Everything Airway, Part 1

Perhaps nothing defines the critical care provider more than the ability to place some plastic between some vocal folds.  And of all the topics in prehospital care, perhaps nothing is more controversial than paramedic intubation: should we, shouldn’t we, if we should do we use drugs to facilitate and if we do what drugs?…

I have followed the debate for some time, reading what literature I can and to date the only firm conclusion that I have come to is:  Advanced airway management done poorly is worse than basic airway management done well (and airway research done poorly is worse than no research at all)  However, today is not for teasing out the strands of this debate (mostly because I am post night shifts and am lucky if I have 2 neurons to rub together)

Today I would like to share a couple of excellent posts that are pertinent to anyone involved in airway management.  First up, from Regionstraumapro.com is a succinct post on the horrors of intubating the patient in whom we suspect has a spinal injury.

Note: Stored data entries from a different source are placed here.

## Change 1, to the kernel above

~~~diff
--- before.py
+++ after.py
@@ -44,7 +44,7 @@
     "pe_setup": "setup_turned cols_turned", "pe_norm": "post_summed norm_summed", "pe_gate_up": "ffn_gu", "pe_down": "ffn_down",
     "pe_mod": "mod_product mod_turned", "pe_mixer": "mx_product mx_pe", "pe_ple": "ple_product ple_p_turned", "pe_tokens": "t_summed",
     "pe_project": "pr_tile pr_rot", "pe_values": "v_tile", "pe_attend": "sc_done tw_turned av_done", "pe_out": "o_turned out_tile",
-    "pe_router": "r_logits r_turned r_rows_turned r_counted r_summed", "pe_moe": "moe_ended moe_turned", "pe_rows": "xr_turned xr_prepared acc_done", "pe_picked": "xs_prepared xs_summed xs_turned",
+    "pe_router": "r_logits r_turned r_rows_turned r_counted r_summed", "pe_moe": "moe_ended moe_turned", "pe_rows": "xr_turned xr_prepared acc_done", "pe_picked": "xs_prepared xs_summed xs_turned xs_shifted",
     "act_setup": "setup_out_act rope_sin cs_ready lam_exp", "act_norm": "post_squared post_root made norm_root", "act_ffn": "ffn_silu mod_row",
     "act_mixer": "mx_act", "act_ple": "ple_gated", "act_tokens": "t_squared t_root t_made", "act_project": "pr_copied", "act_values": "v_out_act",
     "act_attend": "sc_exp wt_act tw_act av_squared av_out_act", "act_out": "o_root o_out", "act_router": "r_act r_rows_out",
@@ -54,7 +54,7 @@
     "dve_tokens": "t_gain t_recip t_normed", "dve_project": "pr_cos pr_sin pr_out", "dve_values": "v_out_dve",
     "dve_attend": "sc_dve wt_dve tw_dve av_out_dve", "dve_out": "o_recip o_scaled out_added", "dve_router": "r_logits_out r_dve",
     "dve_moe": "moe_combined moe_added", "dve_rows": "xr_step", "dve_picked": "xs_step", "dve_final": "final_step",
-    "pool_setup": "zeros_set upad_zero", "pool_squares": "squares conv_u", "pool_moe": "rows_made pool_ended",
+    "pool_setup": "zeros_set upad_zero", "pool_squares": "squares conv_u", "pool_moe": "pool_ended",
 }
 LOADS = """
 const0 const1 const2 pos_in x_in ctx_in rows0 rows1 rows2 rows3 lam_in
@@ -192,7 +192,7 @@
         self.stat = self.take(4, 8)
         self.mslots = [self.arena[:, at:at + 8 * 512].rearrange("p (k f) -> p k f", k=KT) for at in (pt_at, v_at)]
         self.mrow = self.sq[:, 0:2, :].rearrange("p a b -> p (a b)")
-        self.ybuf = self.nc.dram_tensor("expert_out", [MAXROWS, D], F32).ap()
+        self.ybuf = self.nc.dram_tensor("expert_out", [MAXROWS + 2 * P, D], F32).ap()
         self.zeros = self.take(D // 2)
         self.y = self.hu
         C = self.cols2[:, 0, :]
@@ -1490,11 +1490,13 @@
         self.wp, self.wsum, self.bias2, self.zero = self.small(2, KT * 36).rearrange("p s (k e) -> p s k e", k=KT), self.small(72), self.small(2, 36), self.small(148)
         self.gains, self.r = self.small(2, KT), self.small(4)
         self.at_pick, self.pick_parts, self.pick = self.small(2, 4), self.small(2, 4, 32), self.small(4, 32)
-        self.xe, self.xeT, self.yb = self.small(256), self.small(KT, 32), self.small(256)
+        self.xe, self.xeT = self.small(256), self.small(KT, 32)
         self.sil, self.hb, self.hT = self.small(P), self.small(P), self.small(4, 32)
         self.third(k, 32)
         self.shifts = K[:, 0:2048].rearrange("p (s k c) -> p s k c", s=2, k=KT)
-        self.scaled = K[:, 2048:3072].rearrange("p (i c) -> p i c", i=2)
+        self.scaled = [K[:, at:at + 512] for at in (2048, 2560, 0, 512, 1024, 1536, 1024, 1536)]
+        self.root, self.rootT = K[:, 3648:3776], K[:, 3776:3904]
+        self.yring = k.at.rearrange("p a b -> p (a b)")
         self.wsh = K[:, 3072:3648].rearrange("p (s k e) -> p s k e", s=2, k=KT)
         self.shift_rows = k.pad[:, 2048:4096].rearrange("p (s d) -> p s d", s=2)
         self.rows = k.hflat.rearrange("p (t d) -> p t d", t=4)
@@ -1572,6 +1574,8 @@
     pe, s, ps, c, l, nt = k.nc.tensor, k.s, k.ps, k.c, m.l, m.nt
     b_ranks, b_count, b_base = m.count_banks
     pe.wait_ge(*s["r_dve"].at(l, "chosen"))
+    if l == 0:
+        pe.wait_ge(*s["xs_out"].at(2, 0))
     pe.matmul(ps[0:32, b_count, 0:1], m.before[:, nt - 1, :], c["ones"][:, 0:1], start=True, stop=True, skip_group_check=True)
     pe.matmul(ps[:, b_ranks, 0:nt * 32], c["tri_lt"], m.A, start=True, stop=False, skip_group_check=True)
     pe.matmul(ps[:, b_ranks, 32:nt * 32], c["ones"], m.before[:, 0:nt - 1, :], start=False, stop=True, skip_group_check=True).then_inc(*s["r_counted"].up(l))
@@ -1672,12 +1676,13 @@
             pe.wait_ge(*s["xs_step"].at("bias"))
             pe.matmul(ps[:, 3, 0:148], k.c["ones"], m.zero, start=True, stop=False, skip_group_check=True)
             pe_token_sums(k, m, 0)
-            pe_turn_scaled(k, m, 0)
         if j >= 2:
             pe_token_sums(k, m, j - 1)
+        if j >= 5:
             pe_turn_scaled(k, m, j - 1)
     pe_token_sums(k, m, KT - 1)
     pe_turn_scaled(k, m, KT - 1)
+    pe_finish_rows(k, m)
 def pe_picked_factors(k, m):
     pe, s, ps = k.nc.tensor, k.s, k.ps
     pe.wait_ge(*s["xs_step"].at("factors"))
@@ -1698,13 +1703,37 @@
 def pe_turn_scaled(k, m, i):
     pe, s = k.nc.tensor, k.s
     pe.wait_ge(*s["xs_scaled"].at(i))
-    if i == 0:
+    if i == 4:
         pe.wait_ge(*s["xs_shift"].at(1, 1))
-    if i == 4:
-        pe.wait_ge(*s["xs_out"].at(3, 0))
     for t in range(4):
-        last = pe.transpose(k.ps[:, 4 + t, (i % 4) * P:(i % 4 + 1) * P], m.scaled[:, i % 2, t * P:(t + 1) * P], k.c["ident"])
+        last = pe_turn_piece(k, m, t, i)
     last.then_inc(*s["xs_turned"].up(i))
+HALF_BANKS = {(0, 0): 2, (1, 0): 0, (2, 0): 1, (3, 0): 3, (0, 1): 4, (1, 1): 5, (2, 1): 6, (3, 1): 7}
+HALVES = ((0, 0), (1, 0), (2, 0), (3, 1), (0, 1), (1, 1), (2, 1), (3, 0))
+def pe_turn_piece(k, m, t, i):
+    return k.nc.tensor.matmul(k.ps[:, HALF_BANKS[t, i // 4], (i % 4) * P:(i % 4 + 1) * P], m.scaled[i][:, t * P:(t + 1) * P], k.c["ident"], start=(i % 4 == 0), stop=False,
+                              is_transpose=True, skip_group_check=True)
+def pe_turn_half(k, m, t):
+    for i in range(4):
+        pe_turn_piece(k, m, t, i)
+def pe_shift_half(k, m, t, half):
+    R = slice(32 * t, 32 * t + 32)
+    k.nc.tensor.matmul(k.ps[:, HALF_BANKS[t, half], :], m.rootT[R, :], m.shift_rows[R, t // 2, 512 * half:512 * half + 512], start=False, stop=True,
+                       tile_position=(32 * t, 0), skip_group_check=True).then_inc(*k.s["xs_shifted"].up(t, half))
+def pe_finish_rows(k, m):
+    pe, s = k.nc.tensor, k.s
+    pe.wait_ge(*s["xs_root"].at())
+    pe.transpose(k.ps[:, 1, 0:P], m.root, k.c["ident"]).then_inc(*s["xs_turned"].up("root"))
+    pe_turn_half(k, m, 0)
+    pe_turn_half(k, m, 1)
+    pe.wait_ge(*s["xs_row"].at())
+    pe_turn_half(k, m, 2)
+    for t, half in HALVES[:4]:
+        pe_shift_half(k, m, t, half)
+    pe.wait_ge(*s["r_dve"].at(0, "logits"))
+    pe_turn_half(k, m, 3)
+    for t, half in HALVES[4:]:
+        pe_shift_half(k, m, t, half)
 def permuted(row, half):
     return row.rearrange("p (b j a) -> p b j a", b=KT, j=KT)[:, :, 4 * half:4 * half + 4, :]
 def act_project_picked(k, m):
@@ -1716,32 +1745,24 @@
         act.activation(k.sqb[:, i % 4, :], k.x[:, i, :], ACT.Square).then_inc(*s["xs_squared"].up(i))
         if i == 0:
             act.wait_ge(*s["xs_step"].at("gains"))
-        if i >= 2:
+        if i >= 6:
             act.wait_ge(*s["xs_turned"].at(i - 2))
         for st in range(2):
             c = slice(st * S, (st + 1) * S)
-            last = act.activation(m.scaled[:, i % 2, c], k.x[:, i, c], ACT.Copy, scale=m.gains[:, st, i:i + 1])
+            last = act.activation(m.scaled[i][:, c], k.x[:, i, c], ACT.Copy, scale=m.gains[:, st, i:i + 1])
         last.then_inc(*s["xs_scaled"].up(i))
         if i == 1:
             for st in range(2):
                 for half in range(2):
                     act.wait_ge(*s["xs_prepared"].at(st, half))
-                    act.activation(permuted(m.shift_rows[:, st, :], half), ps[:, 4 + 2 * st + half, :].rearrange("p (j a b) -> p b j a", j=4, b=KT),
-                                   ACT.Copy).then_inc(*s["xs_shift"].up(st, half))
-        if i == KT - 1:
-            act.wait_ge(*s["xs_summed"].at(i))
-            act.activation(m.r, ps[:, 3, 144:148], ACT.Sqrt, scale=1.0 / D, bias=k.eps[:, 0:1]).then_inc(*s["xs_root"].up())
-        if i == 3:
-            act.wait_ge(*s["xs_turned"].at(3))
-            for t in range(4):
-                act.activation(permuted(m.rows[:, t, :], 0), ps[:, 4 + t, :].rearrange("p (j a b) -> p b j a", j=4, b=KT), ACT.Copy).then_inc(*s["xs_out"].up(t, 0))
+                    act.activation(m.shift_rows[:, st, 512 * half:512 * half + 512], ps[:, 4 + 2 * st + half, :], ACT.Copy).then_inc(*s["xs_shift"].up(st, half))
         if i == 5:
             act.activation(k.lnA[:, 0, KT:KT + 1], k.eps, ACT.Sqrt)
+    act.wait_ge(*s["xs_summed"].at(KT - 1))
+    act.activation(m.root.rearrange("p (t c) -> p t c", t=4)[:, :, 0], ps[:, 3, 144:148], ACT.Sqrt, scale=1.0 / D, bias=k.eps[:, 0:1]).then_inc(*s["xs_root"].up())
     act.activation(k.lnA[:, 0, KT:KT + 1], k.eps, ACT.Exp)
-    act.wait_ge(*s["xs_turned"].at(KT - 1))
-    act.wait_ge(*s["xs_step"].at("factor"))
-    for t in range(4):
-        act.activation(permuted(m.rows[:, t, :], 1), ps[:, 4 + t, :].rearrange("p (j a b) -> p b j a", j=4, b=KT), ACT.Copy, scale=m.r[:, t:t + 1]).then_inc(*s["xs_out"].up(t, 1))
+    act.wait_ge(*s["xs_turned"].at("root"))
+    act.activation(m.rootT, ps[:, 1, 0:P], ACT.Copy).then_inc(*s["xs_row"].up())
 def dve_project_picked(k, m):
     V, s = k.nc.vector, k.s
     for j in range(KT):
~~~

Bottom line: From a mechanical standpoint, even in unstable spine models, the manoeuvre’s we use in preparation for intubation cause more movement of the spine than does the intubation procedure itself. The true number of spinal cord injuries actually (and provably) caused by intubation approaches zero. The literature suggests that video laryngoscopy results in less overall movement during intubation, but it doesn’t seem to have an impact on cord injury (you can’t get less than zero)

Laryngoscopy and intubation, by whatever means causes very little actual movement of the spinal column and does not result in paramedics paralysing hundreds of patients.  I would say that my bottom line is:  Airway comes first.  If the patient needs and airway, provide one without fear of causing harm to the spinal cord.  You will have enough to worry about without making the process more difficult with unfounded fear of crippling your patient.

Next up is a fascinating article from epmonthly.com with a take on two common laryngoscopy errors, one of which I had never considered before.   One of the errors is the mistake of flexing the neck rather than elevating it, and Dr Levitan discusses the ramped position for obese patients.  I think most of us are aware of the need for proper positioning to maximise our chances of first pass success.  However the other issue I had never thought about was what eye one uses during laryngoscopy.  We all have a dominant eye (mine is my right, like most people) and as we use only one eye during laryngoscopy, it is important to get the right one looking down the barrel.  I have seen colleagues and friends (who wear corrective lenses) with what otherwise appears to be excellent technique struggle to intubate patients in whom I have had no issues.  Whilst I initially just put this down to my overarching brilliance in all things, I wonder now whether this may have played a part in their difficulties.

So, maybe not everything airway, but a couple of clinical pearls that can have an immediate impact on your practice.